# Task brief
Your job is to retype the whole listing exactly.

# Supplied material
══════

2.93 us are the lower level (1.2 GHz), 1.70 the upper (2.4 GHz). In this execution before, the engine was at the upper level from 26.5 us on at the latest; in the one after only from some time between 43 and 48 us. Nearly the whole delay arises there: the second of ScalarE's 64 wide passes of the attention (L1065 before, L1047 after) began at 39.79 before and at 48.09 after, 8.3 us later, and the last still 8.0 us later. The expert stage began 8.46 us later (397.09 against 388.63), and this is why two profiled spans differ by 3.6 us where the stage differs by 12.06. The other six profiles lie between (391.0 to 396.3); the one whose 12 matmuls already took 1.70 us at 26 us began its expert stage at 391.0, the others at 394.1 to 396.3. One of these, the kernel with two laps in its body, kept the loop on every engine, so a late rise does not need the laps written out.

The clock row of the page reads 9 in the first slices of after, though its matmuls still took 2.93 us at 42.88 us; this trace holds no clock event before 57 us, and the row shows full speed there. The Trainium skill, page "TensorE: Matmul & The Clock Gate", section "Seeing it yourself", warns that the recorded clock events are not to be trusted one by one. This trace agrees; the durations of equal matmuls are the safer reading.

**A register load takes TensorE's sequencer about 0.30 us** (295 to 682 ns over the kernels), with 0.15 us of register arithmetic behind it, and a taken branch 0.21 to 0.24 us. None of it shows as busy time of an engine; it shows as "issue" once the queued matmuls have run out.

══════

# Response area
2.93 us are the lower level (1.2 GHz), 1.70 the upper (2.4 GHz). In this execution before, the engine was at the upper level from 26.5 us on at the latest; in the one after only from some time between 43 and 48 us. Nearly the whole delay arises there: the second of ScalarE's 64 wide passes of the attention (L1065 before, L1047 after) began at 39.79 before and at 48.09 after, 8.3 us later, and the last still 8.0 us later. The expert stage began 8.46 us later (397.09 against 388.63), and this is why two profiled spans differ by 3.6 us where the stage differs by 12.06. The other six profiles lie between (391.0 to 396.3); the one whose 12 matmuls already took 1.70 us at 26 us began its expert stage at 391.0, the others at 394.1 to 396.3. One of these, the kernel with two laps in its body, kept the loop on every engine, so a late rise does not need the laps written out.

The clock row of the page reads 9 in the first slices of after, though its matmuls still took 2.93 us at 42.88 us; this trace holds no clock event before 57 us, and the row shows full speed there. The Trainium skill, page "TensorE: Matmul & The Clock Gate", section "Seeing it yourself", warns that the recorded clock events are not to be trusted one by one. This trace agrees; the durations of equal matmuls are the safer reading.

**A register load takes TensorE's sequencer about 0.30 us** (295 to 682 ns over the kernels), with 0.15 us of register arithmetic behind it, and a taken branch 0.21 to 0.24 us. None of it shows as busy time of an engine; it shows as "issue" once the queued matmuls have run out.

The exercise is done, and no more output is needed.